Toprağı boşaltmayı planlıyoruz. Yapının etrafındaki toprak yerin de Birinci Tunç Çağı’nın yüzeyi olduğunu anladık. Bu yıl yaklaşık 50 metrekarelik alanda yürüttüğümüz hafriyat çalışmasında 1,5 metre derinliğe indik. Höyük yüzeyinde bulduğumuz bulgular bize, milattan evvel 2600-2500 yıllarında bu tarih öncesi periyot yerleşiminin terk edilmiş olduğunu ve buraya Orta Çağ’a kadar bir daha yerleşilmediğini gösterdi.”

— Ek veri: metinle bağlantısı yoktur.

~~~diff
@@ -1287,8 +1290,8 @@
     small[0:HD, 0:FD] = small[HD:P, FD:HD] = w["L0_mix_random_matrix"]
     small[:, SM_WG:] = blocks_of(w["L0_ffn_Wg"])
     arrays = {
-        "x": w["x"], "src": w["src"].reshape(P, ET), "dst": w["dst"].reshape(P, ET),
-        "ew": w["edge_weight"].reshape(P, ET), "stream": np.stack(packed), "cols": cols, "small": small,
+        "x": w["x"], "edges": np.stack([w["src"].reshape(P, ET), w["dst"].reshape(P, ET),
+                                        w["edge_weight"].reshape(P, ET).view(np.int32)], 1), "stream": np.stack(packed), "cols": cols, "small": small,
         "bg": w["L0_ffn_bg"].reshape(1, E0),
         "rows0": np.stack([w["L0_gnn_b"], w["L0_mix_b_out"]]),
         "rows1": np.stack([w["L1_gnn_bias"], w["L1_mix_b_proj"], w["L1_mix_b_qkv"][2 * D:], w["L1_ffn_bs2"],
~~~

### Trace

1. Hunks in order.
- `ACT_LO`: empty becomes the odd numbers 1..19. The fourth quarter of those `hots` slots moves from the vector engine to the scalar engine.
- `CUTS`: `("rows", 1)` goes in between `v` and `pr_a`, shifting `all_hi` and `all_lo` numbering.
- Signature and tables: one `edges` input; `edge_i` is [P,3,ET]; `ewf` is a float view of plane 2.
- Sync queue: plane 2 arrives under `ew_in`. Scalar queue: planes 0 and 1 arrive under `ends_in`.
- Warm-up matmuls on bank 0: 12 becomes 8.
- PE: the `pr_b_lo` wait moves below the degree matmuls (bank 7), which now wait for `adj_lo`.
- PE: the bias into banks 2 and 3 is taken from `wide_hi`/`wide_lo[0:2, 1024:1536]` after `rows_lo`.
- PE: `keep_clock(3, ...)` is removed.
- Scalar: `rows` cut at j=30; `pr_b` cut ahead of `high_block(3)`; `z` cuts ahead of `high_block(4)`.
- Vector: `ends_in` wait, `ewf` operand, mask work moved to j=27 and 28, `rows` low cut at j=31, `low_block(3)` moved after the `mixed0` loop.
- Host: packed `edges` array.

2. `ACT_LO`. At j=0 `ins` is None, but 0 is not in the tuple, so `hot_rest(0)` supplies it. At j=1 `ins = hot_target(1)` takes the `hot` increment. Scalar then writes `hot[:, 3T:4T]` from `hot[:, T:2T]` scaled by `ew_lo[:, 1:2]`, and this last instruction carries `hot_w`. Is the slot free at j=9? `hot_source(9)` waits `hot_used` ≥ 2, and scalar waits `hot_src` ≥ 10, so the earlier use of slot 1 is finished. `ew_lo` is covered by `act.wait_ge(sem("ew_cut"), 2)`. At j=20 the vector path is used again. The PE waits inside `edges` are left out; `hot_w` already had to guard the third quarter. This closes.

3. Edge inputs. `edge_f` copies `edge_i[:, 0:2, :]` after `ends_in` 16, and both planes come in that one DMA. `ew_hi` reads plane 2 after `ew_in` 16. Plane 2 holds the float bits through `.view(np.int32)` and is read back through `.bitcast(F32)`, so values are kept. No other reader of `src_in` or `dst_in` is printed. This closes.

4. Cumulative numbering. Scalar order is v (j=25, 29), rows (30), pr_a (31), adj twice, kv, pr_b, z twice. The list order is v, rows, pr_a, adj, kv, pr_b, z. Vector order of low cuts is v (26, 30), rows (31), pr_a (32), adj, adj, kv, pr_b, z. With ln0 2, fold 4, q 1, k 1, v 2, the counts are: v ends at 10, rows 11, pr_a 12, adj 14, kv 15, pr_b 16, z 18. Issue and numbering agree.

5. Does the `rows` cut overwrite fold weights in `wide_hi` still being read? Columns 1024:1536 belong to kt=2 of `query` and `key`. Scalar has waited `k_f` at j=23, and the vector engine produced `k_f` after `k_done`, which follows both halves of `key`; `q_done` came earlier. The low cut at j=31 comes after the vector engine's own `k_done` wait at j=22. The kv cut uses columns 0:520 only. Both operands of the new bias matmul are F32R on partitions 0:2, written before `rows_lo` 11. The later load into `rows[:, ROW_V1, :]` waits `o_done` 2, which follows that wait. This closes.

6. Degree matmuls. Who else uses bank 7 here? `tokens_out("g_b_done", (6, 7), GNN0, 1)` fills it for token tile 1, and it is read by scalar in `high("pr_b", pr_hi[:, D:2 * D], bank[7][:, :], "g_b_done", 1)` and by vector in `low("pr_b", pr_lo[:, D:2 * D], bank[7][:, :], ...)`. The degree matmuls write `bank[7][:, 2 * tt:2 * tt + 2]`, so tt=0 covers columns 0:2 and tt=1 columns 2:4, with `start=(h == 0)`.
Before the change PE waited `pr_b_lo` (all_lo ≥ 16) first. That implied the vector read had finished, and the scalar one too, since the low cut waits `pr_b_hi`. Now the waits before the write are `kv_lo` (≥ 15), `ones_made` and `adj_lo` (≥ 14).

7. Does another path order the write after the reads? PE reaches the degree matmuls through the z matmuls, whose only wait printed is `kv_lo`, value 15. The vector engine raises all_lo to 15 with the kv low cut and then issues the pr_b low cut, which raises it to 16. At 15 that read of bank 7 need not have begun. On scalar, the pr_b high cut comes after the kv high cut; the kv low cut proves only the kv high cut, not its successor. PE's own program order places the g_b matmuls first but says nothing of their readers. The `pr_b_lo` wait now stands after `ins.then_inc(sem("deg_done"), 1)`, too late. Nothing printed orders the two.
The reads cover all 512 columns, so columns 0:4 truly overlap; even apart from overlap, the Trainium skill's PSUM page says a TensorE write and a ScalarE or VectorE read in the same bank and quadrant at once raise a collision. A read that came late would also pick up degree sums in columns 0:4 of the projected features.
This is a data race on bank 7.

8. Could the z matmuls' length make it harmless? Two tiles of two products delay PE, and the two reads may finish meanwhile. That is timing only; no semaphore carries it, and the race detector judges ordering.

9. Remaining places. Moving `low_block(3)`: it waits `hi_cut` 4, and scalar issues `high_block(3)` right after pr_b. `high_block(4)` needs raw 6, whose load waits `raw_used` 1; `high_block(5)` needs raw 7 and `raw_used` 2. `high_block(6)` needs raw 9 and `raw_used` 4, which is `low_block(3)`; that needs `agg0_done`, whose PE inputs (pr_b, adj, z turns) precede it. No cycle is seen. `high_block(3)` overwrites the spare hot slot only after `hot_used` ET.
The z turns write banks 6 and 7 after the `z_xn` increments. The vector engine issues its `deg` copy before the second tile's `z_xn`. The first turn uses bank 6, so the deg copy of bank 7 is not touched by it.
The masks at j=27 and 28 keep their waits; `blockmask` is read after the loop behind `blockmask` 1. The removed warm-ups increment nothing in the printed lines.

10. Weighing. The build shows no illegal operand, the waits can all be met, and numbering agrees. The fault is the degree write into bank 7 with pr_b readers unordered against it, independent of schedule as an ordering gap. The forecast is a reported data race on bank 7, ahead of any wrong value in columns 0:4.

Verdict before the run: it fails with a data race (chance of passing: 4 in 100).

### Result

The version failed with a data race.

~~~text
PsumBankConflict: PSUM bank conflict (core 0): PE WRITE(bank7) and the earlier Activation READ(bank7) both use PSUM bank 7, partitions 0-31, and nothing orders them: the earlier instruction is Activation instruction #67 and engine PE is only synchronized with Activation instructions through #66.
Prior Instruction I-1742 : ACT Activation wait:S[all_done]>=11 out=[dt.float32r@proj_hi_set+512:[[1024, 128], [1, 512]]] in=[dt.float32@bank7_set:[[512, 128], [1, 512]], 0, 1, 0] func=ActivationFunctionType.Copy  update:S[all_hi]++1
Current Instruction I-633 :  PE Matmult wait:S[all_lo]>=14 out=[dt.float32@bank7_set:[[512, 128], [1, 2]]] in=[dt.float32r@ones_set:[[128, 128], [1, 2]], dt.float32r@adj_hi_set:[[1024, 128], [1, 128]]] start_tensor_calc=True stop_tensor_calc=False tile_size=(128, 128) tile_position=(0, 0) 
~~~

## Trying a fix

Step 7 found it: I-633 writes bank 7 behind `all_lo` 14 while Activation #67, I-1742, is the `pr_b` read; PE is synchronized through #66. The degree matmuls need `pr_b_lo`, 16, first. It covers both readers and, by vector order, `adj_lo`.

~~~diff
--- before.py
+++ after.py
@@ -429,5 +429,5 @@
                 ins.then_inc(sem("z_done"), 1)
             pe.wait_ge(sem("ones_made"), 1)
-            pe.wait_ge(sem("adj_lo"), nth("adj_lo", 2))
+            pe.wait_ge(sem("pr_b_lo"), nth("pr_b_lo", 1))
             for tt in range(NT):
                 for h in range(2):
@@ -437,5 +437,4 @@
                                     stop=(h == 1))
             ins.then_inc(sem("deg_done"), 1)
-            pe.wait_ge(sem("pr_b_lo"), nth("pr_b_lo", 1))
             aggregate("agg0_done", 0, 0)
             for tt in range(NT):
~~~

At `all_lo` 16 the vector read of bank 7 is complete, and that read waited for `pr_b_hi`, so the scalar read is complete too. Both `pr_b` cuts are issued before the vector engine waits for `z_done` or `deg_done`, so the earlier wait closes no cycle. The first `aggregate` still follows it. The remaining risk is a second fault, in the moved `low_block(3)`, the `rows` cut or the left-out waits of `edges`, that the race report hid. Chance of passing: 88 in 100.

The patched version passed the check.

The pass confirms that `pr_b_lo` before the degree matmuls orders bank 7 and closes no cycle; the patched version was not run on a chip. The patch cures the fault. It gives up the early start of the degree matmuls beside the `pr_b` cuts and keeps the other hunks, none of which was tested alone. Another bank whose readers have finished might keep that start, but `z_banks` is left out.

‘BAŞKA SARNIÇLAR DA OLABİLİR’
Doğal kayalığın üzerine kurulan kalenin sitadelinde çalışma yürüttüklerini lisana getiren Kılıç, “Burada su yok. Suyu aşağıdan taşımak zorundasın. Gerektiğinde kullanmak ya da aşağıdan taşınan suları depolamak üzere bu sarnıcı yapmış olmalılar. Sarnıcın birini bulduk. Öteki sarnıçlar da olabilir. Gelecek yıllarda sürdürülecek kazılarla ortaya çıkacaktır. Bu sarnıçların su için kullanıldığı açık. Bu Ahlat’ta bulduğumuz birinci sarnıç. Bu bakımdan kıymetli. Mimari olarak da enteresan bir yapı. Kubbeli ve yuvarlak, üstü tonoz örtülü, kesme taşlardan kireç harcı kullanılarak yapılmış.” diye konuştu.
Geçmişte Ahlat’ın kıymetli yerleşim ve cazibe merkezlerinden biri olduğunu söyleyen Kılıç, her yıl kalenin ehemmiyetinin biraz daha anlaşıldığını ve buranın Ahlat’ın eski idare merkezi olduğuna dair göstergelerin arttığını vurguladı.